During five years of hardship and strife, many a wooden frame was chopped to bits. Who dunnit? Ned Ludd dunnit officer. Duh.

Dead Ned’s name was to plague those technology-savvy industrialists who had brought poverty to thousands of families across the East Midlands. Threatening letters were sent to factory owners signed Ned Ludd, General Ludd and King Ludd.

The Luddites, as they now called themselves, destroyed 200 new stocking frames in one three-week period in early 1811. In the East Midlands, the heart of the country’s textile industry, the fighting spread from Nottinghamshire and then to Leicestershire and Derbyshire.

Parliament, as it is wont to do, cruelly rounded on the starving and desperate, passing legislation which made damaging machines punishable by death. At this time, almost 90 per cent of the 20,000 stocking frames in use in the country were located in the region, with records showing almost 12,000 were in Leicestershire.

Lord Byron, quite possibly the sexiest person who ever lived, was one of the few MPs to speak in defence of the starving people in his native Midlands.

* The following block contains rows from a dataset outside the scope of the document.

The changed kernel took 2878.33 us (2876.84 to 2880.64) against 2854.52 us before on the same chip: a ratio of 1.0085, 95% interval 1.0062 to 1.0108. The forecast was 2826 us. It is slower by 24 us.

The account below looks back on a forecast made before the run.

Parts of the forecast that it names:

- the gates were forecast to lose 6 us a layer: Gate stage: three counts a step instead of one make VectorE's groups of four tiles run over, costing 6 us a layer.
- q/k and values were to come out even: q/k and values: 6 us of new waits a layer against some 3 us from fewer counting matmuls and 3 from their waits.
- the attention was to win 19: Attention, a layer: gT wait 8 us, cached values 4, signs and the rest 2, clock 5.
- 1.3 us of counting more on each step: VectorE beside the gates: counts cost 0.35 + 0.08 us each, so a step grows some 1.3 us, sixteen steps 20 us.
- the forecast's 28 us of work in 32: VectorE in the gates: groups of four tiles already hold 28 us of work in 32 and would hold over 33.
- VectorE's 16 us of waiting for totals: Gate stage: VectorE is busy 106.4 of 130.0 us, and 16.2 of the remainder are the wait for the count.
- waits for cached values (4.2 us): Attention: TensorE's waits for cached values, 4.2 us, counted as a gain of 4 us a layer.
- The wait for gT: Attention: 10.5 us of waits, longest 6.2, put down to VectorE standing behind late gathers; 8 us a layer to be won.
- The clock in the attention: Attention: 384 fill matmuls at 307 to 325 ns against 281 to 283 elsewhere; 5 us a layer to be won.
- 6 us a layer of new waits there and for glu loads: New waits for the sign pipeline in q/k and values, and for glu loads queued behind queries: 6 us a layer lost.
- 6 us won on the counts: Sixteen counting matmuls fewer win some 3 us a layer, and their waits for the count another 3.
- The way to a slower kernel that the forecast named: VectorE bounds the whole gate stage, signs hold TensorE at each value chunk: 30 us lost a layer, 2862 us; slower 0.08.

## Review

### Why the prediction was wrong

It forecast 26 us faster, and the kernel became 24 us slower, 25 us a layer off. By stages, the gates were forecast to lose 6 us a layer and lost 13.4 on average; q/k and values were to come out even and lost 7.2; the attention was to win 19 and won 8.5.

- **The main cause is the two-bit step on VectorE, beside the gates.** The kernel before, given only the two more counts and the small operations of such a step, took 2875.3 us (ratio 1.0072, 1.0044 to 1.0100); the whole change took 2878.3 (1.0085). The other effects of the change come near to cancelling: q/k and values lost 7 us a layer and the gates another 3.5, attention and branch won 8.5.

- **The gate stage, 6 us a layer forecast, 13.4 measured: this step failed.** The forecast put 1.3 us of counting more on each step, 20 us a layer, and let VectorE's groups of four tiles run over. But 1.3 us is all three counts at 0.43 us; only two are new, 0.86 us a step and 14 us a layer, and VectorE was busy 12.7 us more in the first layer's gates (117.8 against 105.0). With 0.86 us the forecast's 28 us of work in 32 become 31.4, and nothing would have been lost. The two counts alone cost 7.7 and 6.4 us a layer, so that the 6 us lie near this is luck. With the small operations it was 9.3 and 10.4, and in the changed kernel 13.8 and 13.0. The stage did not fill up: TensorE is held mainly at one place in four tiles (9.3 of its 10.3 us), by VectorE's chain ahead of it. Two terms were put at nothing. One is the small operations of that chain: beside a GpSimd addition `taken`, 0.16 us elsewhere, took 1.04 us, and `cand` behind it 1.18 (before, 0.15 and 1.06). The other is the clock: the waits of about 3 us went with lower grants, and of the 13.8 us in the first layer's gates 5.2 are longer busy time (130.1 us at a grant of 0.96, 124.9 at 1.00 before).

Byron, FYI, was a Nottinghamshire lad.

And factory owners, we know, had good cause to worry about their safety.

In 2006, underground passages and a chamber were found beneath a house in Loughborough that once belonged to lace magnate John Heathcote.

Heathcote had good reason to fear the Luddites – they had already destroyed a lace mill of his in Loughborough in 1816. But with all this, the mystery still remains – why did the Luddites take Ned Ludlam’s name?

It was a cover name, the same as Robin Hood,” local history enthusiast Brian Kibble told the Mercury in 2006.

They used it to protect their real names. The Luddites supposedly got their name by the actions of Ned Lud, or Edward Ludlam, from Anstey.

Ned, well, he wasn’t quite all there, and that is one of the stories that has come down.

There’s a story that he’d been teased by local children, and he chased them and he lost them. And, apparently, in his frustration, in one of the cottages, he smashed up this knitter’s frame.

The other legend was that he was the son of a knitting frame worker and his father had chastised him one day and, in revenge, he smashed up the frame.

Whatever the truth,” says Brian, “somewhere along the line he seems to have been responsible for smashing up machinery.”

Ned’s name lived on in the village down the years.

Apparently,” chortles Brian, “it used to be a saying in the village that if something was broken or damaged it had been Ned Ludded.”

Ever since, “Luddite” has been a Leicestershire-inspired entry in the Oxford English Dictionary. One, as a word for the English workers who fought for their jobs between 1811 and 1816, and now, more commonly, a disparaging word used for those opposed to or uneasy with new technology.